### Exercise
Return only what lies between the first line of the entries and the line containing "ln_r = [None]", both lines included.
---- Data shown
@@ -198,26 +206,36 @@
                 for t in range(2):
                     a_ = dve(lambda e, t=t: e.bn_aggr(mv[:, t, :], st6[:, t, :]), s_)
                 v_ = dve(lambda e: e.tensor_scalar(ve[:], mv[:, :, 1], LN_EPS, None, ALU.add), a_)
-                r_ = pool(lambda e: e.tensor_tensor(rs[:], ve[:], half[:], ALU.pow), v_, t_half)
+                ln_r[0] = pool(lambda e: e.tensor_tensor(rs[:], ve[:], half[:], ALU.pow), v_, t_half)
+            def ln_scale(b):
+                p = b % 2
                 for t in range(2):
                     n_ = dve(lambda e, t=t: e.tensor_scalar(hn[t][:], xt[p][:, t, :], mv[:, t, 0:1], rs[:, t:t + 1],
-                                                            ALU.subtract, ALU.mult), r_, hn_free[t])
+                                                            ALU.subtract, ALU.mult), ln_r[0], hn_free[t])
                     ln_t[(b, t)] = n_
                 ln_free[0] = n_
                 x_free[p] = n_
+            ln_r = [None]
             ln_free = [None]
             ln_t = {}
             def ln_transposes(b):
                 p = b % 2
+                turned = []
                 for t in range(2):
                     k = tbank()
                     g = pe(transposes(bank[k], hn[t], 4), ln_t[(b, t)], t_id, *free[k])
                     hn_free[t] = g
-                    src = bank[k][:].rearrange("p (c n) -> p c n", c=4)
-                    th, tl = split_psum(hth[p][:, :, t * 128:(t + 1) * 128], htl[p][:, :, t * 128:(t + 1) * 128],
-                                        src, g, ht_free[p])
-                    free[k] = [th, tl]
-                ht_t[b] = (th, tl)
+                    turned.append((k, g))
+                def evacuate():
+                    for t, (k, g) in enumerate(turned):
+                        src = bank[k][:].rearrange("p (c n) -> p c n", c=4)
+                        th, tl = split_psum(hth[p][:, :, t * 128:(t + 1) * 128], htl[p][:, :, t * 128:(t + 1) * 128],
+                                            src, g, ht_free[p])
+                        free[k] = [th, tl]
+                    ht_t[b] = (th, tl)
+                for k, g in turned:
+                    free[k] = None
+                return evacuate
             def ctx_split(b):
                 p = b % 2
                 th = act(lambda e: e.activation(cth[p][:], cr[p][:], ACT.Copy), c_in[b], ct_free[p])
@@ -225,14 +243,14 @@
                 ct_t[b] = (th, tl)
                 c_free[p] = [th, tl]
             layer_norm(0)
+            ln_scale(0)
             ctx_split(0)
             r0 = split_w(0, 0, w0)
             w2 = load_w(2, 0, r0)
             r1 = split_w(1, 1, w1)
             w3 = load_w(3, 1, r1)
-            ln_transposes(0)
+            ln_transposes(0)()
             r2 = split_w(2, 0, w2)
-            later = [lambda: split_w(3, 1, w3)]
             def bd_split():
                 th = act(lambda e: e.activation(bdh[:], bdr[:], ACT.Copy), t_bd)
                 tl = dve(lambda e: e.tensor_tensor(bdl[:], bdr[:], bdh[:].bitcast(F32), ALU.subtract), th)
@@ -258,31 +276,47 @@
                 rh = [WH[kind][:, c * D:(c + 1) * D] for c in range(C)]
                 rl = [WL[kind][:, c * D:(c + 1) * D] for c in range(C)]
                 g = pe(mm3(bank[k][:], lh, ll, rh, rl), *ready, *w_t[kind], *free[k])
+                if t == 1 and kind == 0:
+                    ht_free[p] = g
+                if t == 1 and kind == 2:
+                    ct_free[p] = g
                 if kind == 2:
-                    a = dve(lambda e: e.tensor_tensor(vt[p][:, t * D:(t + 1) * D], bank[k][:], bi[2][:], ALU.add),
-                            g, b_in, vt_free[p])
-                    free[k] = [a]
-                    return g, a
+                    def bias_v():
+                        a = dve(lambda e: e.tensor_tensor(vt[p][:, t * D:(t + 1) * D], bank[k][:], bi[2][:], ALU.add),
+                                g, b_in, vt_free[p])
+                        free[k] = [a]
--------
### Response
@@ -198,26 +206,36 @@
                 for t in range(2):
                     a_ = dve(lambda e, t=t: e.bn_aggr(mv[:, t, :], st6[:, t, :]), s_)
                 v_ = dve(lambda e: e.tensor_scalar(ve[:], mv[:, :, 1], LN_EPS, None, ALU.add), a_)
-                r_ = pool(lambda e: e.tensor_tensor(rs[:], ve[:], half[:], ALU.pow), v_, t_half)
+                ln_r[0] = pool(lambda e: e.tensor_tensor(rs[:], ve[:], half[:], ALU.pow), v_, t_half)
+            def ln_scale(b):
+                p = b % 2
                 for t in range(2):
                     n_ = dve(lambda e, t=t: e.tensor_scalar(hn[t][:], xt[p][:, t, :], mv[:, t, 0:1], rs[:, t:t + 1],
-                                                            ALU.subtract, ALU.mult), r_, hn_free[t])
+                                                            ALU.subtract, ALU.mult), ln_r[0], hn_free[t])
                     ln_t[(b, t)] = n_
                 ln_free[0] = n_
                 x_free[p] = n_
+            ln_r = [None]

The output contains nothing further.